How to complete this task: For the records below, print the lines from the line with "- Schedule tables: every" through the line with "- SP: the xn" exactly as written; include both end lines and exclude the rest.

The input:
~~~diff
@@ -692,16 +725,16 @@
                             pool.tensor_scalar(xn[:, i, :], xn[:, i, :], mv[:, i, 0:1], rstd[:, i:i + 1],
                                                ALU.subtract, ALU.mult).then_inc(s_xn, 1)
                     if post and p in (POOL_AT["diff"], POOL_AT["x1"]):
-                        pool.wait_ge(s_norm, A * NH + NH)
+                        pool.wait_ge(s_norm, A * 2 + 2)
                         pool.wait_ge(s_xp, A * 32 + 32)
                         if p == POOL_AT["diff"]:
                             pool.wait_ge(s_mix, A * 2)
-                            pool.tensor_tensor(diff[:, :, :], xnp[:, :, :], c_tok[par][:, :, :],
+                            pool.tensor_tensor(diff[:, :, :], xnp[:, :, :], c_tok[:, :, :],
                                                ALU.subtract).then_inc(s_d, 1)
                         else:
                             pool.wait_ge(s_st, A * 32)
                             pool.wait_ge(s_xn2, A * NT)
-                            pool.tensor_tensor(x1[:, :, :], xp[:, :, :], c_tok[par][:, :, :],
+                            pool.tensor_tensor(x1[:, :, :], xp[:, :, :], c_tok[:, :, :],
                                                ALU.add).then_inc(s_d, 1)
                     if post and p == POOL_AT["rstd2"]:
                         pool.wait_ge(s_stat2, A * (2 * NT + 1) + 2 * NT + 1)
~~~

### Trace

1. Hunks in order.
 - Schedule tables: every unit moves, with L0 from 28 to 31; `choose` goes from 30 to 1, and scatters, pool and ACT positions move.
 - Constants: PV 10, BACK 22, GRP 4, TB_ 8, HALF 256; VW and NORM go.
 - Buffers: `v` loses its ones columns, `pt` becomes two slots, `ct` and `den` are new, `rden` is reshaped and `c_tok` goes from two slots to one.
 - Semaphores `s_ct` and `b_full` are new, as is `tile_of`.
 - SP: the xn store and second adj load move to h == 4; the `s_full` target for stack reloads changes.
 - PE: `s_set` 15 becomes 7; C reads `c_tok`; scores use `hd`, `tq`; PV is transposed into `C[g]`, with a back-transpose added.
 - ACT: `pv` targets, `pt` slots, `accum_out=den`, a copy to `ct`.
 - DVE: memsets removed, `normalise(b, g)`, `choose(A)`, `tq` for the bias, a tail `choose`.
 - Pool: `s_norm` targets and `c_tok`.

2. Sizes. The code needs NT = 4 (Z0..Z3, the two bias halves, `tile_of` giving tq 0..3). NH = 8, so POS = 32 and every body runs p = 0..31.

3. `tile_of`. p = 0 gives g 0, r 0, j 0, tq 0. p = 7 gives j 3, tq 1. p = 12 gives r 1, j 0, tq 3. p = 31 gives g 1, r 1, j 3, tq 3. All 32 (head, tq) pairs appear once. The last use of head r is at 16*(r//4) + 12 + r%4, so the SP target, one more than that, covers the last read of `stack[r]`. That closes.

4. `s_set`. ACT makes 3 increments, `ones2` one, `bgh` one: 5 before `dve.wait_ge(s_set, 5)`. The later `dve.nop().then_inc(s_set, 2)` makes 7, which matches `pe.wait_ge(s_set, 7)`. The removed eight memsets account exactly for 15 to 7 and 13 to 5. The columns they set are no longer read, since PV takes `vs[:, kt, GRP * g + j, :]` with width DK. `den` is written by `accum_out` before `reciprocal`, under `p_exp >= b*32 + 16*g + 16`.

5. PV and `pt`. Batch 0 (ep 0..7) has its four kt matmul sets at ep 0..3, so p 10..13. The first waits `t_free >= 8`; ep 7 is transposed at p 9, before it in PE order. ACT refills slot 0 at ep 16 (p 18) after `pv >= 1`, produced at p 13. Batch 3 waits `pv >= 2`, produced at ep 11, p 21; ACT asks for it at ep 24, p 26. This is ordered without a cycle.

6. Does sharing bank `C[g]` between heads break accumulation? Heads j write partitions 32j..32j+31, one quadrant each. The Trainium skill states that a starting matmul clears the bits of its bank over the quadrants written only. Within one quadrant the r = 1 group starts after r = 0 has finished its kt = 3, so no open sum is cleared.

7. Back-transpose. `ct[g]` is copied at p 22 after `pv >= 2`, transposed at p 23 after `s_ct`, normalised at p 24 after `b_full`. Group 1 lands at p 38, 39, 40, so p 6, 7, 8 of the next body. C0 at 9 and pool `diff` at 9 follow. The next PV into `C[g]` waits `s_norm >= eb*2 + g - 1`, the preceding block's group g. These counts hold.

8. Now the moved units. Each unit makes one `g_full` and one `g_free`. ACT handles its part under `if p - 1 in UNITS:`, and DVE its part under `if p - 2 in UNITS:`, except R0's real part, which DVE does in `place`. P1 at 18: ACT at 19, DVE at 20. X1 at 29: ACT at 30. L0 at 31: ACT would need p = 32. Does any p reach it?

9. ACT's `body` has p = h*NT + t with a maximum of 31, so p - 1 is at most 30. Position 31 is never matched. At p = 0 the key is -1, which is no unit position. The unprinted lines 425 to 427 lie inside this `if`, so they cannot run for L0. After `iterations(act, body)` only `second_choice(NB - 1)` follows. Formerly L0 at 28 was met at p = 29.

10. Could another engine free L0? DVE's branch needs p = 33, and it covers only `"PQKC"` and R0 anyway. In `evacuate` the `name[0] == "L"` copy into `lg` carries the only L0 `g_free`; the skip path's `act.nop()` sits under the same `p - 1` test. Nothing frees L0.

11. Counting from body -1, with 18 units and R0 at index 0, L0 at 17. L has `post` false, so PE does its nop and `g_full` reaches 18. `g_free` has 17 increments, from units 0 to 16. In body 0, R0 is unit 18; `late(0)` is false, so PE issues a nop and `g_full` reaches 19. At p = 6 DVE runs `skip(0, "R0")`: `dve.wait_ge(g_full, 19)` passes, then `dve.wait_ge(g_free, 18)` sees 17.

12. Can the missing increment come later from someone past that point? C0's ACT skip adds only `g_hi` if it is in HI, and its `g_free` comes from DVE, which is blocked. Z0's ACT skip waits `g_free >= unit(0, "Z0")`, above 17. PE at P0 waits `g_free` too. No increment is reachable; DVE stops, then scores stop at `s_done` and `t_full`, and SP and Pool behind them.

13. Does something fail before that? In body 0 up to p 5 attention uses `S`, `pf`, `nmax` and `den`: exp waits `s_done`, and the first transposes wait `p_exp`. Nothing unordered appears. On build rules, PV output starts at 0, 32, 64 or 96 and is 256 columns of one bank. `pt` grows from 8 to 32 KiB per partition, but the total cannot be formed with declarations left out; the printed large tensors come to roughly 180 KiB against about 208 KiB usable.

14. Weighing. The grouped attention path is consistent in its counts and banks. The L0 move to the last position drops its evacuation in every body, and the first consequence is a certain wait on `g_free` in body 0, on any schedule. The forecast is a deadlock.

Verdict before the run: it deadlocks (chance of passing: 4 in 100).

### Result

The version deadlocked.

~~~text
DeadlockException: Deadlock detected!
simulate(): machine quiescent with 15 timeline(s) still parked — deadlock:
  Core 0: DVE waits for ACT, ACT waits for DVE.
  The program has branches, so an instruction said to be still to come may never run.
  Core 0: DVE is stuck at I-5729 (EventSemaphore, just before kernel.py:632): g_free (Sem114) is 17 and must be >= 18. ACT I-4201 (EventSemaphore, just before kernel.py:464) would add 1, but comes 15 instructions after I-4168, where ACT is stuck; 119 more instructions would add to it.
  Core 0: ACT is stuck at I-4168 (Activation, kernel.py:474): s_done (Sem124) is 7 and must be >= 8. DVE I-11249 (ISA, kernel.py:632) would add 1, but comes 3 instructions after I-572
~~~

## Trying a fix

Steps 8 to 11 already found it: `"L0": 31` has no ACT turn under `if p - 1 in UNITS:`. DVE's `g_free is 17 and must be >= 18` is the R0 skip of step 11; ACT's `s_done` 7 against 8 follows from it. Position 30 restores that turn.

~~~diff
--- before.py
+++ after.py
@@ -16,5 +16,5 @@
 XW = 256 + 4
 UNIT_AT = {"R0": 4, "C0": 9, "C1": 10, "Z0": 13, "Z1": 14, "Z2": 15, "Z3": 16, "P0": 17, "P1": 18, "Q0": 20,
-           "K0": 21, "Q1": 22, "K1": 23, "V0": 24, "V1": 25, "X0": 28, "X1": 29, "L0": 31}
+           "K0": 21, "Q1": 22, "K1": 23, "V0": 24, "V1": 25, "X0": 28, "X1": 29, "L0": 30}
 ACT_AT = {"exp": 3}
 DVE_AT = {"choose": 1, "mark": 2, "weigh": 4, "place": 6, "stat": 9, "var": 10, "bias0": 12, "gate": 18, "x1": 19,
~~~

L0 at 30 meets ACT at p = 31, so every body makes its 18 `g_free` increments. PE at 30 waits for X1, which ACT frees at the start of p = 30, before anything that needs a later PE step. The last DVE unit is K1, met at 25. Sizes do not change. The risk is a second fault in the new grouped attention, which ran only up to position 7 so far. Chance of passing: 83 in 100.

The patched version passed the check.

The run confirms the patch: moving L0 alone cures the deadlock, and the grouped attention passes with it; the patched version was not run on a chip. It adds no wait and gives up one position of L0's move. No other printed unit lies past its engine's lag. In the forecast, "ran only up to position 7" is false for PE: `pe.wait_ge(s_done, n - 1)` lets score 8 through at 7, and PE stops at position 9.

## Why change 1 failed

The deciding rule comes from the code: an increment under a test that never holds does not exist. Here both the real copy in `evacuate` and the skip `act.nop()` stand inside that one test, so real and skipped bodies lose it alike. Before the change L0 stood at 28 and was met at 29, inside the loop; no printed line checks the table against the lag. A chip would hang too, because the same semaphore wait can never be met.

Result for this exercise:
 - Schedule tables: every unit moves, with L0 from 28 to 31; `choose` goes from 30 to 1, and scatters, pool and ACT positions move.
 - Constants: PV 10, BACK 22, GRP 4, TB_ 8, HALF 256; VW and NORM go.
 - Buffers: `v` loses its ones columns, `pt` becomes two slots, `ct` and `den` are new, `rden` is reshaped and `c_tok` goes from two slots to one.
 - Semaphores `s_ct` and `b_full` are new, as is `tile_of`.
 - SP: the xn store and second adj load move to h == 4; the `s_full` target for stack reloads changes.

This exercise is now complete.